The Obama administration has followed a long arc in its search for a Syrian partner, first in the effort to unseat Syrian President Bashar Assad and, now, in the more pressing campaign to defeat the Islamic State. As recently as last month, Obama was quoted as disparaging the Syrian rebels as “doctors, farmers, pharmacists and so forth,” and saying:
it was a “fantasy” that they could overthrow Assad.
In the early days of the conflict, U.S. officials insisted they’d work only with the nonviolent, political Syrian opposition. When the dissidents proved to be embarrassingly disorganized and lacking in credibility with ordinary Syrians, U.S. officials moved on to supporting the “moderate” Syrian rebels. Commanders complain, however, that the Americans never took the mission seriously; shipments of packaged meals and medical supplies were derided as “biscuits and Band-Aids.” The rebels wanted heavy weapons and air cover.

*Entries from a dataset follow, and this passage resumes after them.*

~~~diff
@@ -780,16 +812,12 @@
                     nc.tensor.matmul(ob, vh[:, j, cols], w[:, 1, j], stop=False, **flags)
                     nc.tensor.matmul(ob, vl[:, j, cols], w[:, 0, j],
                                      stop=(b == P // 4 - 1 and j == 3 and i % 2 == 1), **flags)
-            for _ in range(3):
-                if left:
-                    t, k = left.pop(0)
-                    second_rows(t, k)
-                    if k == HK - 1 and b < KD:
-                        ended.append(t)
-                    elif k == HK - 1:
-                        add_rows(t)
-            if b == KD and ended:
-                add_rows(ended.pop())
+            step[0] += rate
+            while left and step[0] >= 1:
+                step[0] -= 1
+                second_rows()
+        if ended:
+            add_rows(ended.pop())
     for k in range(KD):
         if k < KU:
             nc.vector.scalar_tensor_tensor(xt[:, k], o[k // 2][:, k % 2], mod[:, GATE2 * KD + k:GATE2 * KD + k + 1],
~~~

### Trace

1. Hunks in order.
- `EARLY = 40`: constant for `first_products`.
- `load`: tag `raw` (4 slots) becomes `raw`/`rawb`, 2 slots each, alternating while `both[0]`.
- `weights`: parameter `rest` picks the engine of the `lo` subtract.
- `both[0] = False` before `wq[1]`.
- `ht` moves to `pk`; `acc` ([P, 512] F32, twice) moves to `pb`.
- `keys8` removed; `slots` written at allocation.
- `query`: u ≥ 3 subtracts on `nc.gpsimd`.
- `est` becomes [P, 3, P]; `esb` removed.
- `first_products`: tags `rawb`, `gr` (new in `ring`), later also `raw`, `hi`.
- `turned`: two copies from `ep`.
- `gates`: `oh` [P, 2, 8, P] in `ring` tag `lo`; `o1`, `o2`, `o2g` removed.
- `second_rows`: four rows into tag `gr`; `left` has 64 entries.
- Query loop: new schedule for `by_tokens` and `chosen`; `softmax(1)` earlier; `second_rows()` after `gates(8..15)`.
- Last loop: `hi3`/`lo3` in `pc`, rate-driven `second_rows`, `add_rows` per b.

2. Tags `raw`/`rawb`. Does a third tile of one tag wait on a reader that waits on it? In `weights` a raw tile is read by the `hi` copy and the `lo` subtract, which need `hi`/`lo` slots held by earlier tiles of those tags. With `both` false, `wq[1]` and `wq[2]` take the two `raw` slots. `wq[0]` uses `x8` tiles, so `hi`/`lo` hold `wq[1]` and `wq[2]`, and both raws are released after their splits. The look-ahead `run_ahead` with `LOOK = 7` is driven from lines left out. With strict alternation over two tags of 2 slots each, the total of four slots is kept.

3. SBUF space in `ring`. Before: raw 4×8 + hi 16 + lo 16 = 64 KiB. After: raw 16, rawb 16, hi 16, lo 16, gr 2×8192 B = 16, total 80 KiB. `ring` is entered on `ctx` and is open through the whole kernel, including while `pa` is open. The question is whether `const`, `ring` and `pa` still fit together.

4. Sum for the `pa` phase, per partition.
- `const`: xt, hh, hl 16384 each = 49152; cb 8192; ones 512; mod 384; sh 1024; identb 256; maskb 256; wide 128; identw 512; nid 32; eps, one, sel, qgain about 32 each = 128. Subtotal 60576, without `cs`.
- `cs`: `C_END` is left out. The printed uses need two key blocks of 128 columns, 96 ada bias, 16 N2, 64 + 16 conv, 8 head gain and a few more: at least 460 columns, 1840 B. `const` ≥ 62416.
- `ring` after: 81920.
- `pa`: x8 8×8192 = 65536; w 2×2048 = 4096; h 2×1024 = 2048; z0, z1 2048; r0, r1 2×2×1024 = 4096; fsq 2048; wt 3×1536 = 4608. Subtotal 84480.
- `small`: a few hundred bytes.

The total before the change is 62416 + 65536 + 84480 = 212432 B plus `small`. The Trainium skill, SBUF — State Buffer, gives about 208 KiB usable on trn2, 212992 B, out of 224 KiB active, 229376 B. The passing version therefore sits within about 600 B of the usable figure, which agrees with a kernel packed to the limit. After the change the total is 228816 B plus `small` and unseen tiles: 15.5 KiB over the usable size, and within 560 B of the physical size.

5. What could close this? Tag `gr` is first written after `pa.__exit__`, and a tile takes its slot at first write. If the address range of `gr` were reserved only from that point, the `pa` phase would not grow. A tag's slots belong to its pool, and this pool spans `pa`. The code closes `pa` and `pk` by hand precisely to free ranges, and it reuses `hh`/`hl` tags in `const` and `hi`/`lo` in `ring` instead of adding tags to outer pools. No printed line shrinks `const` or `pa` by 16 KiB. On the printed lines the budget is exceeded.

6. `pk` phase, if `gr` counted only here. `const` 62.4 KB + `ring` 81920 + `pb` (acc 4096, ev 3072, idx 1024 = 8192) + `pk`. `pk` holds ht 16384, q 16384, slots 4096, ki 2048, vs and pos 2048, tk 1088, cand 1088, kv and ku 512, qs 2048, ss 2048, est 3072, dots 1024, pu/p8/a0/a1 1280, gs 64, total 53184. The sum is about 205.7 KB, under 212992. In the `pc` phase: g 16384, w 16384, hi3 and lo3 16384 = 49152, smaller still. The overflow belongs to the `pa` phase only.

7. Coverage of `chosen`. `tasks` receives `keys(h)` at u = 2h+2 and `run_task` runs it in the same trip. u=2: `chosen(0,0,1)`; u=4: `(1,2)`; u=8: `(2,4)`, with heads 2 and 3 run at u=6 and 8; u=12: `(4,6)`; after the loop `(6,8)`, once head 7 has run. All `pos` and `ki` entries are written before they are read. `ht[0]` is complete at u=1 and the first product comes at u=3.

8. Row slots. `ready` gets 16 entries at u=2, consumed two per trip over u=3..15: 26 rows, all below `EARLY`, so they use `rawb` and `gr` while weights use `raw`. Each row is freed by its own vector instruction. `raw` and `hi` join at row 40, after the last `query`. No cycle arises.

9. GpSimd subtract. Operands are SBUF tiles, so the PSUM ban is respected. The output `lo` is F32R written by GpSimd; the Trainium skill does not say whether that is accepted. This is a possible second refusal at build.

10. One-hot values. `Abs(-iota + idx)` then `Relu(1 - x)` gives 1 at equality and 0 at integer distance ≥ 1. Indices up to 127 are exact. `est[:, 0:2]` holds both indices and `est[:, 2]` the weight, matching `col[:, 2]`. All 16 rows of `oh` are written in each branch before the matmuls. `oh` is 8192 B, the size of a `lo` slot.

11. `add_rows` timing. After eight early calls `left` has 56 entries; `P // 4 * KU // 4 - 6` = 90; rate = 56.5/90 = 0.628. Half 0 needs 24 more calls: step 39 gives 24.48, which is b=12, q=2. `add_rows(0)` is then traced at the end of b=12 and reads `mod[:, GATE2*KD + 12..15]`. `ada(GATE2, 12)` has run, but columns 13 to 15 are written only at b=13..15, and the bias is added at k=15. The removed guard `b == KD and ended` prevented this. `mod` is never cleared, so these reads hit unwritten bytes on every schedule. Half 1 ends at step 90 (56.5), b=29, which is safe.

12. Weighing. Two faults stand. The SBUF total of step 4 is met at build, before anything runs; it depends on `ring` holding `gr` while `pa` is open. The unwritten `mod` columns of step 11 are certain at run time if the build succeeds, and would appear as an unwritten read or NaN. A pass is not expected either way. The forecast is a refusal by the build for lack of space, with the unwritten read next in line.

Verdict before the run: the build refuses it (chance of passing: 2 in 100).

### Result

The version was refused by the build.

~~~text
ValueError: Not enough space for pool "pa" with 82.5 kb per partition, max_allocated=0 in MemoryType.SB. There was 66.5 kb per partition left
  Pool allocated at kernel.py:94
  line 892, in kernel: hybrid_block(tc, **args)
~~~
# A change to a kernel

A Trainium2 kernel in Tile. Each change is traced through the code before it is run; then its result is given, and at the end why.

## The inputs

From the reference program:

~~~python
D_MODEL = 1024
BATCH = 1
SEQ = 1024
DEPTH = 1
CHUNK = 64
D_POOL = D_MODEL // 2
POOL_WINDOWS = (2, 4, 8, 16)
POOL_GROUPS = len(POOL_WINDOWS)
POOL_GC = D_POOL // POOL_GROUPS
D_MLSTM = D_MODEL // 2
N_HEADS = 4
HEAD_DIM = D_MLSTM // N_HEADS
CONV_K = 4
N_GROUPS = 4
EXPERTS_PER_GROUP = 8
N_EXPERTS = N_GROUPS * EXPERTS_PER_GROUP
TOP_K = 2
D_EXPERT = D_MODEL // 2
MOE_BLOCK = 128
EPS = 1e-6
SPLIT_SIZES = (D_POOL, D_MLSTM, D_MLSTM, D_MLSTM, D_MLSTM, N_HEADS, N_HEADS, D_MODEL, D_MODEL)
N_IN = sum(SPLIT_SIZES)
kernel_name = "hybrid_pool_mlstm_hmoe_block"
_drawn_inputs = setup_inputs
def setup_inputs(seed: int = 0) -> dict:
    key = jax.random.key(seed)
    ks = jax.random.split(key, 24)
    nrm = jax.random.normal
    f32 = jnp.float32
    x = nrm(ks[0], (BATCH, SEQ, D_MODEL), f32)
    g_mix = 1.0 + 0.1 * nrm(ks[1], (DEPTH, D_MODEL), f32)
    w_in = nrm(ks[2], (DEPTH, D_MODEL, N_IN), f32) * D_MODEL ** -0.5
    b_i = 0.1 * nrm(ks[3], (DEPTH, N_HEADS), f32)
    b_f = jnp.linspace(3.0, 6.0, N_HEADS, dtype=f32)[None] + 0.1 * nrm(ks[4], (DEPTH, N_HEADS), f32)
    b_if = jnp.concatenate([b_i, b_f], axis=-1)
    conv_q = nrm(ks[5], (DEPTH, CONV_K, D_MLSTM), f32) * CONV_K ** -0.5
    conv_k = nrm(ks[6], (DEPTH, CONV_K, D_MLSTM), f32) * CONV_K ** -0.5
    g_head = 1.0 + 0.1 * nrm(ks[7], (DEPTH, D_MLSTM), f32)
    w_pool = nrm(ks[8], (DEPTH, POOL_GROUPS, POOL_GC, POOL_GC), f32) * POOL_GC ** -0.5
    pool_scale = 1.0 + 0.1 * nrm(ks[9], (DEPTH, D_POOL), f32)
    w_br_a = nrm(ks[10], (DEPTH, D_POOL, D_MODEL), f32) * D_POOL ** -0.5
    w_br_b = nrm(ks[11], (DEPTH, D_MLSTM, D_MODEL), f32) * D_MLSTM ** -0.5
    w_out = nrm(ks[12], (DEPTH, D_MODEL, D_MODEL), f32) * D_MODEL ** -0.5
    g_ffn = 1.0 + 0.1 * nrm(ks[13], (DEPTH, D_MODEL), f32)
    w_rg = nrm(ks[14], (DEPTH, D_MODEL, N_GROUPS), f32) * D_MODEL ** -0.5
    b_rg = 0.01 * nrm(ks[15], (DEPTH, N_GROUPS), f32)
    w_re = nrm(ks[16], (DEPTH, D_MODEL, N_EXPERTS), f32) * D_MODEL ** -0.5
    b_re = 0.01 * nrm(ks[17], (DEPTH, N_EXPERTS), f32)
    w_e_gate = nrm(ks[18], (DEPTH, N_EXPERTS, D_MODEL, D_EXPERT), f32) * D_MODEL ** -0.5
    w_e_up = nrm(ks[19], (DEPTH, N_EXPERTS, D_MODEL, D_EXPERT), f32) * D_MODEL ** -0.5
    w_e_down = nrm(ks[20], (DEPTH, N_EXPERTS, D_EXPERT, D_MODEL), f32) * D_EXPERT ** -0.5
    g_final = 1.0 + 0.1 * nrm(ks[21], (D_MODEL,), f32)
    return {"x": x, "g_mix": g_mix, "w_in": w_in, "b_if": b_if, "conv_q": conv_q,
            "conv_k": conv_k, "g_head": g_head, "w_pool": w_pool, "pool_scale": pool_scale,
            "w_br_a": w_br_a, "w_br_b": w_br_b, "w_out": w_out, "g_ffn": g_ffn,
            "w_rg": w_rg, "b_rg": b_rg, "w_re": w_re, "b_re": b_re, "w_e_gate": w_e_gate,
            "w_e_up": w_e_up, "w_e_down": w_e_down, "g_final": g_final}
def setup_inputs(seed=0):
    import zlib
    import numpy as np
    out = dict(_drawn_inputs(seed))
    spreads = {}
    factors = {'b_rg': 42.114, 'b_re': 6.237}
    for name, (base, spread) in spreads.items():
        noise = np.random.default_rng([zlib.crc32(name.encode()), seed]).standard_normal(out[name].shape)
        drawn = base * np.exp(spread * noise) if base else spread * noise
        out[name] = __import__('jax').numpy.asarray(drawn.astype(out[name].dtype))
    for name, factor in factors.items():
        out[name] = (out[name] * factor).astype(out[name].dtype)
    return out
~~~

The administration homed in on the Supreme Military Council, which it touted as an umbrella for U.S.-friendly rebel fighters, though in reality it held very little power on the ground and, in several cases, rebels under its banner were caught coordinating with Nusra and other jihadist groups, including the Islamic State under its previous name, the Islamic State in Iraq and Syria.

Despite intelligence assessments that raised serious doubts about these rebels’ capabilities and loyalties, Secretary of State John Kerry told congressional hearings last September that the Syrian rebel movement had “increasingly become more defined by its moderation.” The opposition, Kerry told the Senate Foreign Relations Committee, “is getting stronger by the day.”

Several months later, the Supreme Military Council all but collapsed – and the U.S. was forced to halt aid – when its fighters were overrun that December by rival Islamists, who seized the group’s warehouses, including the U.S.-donated equipment inside.

Since that humiliation, the Obama administration has moved to a much quieter effort, working directly with about a dozen individual commanders in northern Syria and some 60 smaller groups in the south, rebel leaders told McClatchy earlier this month. The groups report to the CIA. Meanwhile, the old Free Syrian Army types complain that they can no longer get the Americans to take their calls.

“There is no united rebel leadership,” said Joshua Landis, the director of the Center for Middle East Studies at the University of Oklahoma, whose blog, Syria Comment, chronicles the civil war.
“The rebels often fight among each other, and most are extremely regional and clan- or village-based. This lack of unity has been the main problem facing the West from the start of the rebellion, because there is no ‘government in waiting’ to replace Assad.”
As if to underscore the complexities of the U.S. task in building a “moderate” Syrian rebel force, the opposition coalition that the United States recognizes as the legitimate representative of the Syrian people put out a statement this week mourning the deaths of dozens of key figures in Ahrar al Sham, an ultraconservative Islamist rebel force that the State Department has considered designating a terrorist organization because of its al Qaida-like ideology. The men died in a mysterious explosion during a high-level meeting.

Ricciardone, the veteran diplomat, said the Turks were willing to work with Ahrar leaders but that the United States “had extreme reservations about our ability to trust them” and wouldn’t agree to arm them.

Yet the Syrian Opposition Coalition, the closest thing Obama has to an alternative to the Assad government, called the explosion that killed the jihadists a deliberate attempt to “silence the voice of moderation.” Only in polarized Syria, with the Islamic State skewing the curve, could such a group seriously be considered mainstream. And, analysts warn, the tug toward radicalism will only increase the longer the conflict festers.

“These things don’t naturally break towards the middle. They break towards the extremes,” said former CIA director Michael Hayden, who was also on the Atlantic Council’s media call. “Doing this, finding that center, reinforcing that center, is more difficult now than it would’ve been six, 12, 18 or 24 months ago.”

ROY GUTMAN CONTRIBUTED TO THIS REPORT FROM BAGHDAD.